Когда животное бросается на тореадора, и, чтобы уйти от удара, тот запрыгивает на барьер вокруг площадки, Феликс трясёт своим щуплым кулаком, называет его тряпкой, трусом, ничтожеством и подлецом. Вокруг нас начинается волнение. Все возмущаются, ворчат. Коррида, особенно в Испании, это всё равно что богослужение. Здесь не терпят возмутителей спокойствия. Эти жалкие туристы понятия не имеют о великом искусстве боя. Их освистывают! Ими отрыгивают! Их гонят с арены. Альфред пытается успокоить своего компаньона.

— Помолчите, Фефе́, иначе они с вас снимут штаны, и будет большой спектакль.

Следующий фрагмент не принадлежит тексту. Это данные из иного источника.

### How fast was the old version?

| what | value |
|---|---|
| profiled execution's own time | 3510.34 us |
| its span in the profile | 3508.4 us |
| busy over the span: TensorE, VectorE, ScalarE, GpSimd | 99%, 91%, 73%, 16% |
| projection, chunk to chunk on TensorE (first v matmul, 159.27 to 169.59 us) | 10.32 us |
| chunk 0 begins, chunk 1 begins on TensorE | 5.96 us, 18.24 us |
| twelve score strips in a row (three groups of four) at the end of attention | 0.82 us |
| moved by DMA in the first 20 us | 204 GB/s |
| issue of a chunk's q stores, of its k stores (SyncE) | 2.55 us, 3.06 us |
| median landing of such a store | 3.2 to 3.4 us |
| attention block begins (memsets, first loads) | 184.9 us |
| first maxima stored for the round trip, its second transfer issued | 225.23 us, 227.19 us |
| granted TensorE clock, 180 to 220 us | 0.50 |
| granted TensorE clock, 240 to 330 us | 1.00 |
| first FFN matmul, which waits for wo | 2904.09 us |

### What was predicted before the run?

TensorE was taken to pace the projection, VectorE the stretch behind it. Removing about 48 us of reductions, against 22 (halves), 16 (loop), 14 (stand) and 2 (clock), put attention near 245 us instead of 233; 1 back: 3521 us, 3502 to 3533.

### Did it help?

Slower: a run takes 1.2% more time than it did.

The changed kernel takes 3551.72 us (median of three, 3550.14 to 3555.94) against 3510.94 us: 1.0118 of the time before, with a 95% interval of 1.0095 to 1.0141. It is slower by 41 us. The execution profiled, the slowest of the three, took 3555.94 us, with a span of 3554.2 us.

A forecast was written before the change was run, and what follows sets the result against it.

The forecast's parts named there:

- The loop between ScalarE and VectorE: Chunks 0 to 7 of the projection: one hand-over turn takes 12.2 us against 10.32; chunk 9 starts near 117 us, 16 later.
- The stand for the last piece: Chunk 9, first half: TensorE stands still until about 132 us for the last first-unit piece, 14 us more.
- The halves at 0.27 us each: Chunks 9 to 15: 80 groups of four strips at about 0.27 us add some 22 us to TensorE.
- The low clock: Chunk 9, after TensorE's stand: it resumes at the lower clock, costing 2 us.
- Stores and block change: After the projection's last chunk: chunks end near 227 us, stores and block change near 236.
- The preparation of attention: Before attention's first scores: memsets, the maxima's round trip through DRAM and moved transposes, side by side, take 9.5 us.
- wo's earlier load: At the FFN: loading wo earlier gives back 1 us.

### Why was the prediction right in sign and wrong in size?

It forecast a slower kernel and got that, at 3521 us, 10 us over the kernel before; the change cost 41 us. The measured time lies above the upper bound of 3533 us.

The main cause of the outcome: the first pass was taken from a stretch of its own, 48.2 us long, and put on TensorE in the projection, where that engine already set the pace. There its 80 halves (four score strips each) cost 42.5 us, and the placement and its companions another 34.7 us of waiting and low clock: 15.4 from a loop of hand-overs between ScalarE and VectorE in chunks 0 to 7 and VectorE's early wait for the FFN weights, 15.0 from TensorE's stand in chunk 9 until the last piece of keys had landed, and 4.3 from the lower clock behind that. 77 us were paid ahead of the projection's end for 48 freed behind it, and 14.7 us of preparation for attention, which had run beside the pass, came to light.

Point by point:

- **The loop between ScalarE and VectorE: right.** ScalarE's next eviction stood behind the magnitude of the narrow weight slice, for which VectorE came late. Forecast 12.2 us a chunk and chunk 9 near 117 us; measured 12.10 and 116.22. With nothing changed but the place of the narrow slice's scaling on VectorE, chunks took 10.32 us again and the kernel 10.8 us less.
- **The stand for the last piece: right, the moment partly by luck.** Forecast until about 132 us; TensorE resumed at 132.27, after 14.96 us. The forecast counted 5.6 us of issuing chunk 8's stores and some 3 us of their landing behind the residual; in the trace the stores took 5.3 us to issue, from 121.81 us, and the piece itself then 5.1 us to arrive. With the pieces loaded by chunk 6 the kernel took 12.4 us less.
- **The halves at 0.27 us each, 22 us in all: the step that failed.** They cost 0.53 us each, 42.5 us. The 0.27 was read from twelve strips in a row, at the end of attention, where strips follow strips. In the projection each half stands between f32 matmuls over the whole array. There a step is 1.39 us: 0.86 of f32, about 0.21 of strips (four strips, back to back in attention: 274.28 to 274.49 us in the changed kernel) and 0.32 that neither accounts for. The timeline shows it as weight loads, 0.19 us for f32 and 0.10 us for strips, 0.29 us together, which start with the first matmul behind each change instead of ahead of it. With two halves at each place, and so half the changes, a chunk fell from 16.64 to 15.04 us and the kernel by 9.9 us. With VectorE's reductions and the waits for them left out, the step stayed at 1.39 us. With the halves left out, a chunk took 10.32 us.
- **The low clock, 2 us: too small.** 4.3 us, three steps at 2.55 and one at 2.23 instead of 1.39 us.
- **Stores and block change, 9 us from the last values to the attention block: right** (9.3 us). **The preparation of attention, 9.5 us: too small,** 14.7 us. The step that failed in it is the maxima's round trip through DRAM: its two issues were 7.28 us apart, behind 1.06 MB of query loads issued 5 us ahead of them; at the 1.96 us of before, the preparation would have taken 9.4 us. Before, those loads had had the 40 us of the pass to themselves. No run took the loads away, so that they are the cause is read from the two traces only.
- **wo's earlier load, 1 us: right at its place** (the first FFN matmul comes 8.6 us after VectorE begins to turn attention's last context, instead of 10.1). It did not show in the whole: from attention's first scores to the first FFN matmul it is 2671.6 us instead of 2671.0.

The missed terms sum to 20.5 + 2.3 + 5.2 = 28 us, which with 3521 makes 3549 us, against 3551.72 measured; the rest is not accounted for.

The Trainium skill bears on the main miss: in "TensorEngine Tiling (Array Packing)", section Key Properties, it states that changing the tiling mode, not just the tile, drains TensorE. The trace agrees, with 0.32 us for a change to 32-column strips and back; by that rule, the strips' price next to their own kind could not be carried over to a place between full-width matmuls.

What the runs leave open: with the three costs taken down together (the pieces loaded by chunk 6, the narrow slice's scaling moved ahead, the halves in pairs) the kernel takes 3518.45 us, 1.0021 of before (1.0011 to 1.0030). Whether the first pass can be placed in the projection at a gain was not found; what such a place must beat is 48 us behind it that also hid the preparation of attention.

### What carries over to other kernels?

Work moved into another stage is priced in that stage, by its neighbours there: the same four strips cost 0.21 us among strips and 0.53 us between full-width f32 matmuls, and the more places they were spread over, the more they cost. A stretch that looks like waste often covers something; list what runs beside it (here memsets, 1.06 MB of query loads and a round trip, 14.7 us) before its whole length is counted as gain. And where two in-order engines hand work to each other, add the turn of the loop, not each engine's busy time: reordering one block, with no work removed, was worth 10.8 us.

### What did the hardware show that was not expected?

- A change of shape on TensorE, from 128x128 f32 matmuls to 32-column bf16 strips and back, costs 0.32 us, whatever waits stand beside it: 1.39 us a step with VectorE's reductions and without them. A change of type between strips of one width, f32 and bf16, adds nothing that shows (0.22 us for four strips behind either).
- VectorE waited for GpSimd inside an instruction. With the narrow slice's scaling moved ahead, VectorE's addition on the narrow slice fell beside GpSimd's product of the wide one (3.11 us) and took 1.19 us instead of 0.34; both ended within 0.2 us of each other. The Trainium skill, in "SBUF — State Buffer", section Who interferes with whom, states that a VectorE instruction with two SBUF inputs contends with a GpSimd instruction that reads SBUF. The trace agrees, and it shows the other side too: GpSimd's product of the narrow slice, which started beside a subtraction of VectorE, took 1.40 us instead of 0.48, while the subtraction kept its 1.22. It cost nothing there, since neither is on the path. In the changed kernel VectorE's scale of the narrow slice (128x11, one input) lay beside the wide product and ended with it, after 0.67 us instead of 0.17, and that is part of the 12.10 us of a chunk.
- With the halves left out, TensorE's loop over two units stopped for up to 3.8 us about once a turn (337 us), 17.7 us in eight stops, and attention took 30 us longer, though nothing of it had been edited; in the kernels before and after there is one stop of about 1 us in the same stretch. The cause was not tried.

Но благородный человек, ревностный анималист не задумывается о том, что будет с его штанами, если затронуты его убеждения. Он оскорблён до глубины души. Он поднимает крик восстания, увидев, как бандерильеро шпигуют своими пиками мясо бедного быка. У него пена изо рта (не у быка, у Феликса). Он вопит, топает ногами, дерёт горло, рвёт голосовые связки, надрывает гортань, надсаживает глотку. Его не удержать! Он роняет очки, наступает на них, превращает в мусор. Он ослеп. Он продолжает гневаться на ощупь. Перешагивает через людей, что впереди. Затем через тех, что впереди тех, что впереди. Спотыкается, изрыгает проклятия!

— Мерзавцы, душегубы, мясники, франкисты, убийцы, погонщики, живодёры, садисты, гестаповцы, скотобои!

Он шагает по плечам, как по ступеням. Публика у него вместо лестницы! В нём горит оккультный огонь жертвенника! Он готов сжечь себя на площади, чтобы убедить гибнущий мир в истинности своих убеждений. Он не слышит криков возмущения, он продирается к арене, наступая на уши, портя причёски, пачкая платья. Его молотят со всех сторон. Он идёт… как Иисус по воде! В озарении, без очков! Волосы растрёпаны! Нимбус! Руки вытянуты как у медиума! Отрешённый! Взъерошенный мученик! Восхитительный! Не чувствующий боли! Великолепный! Апостол! Страстный быколюб!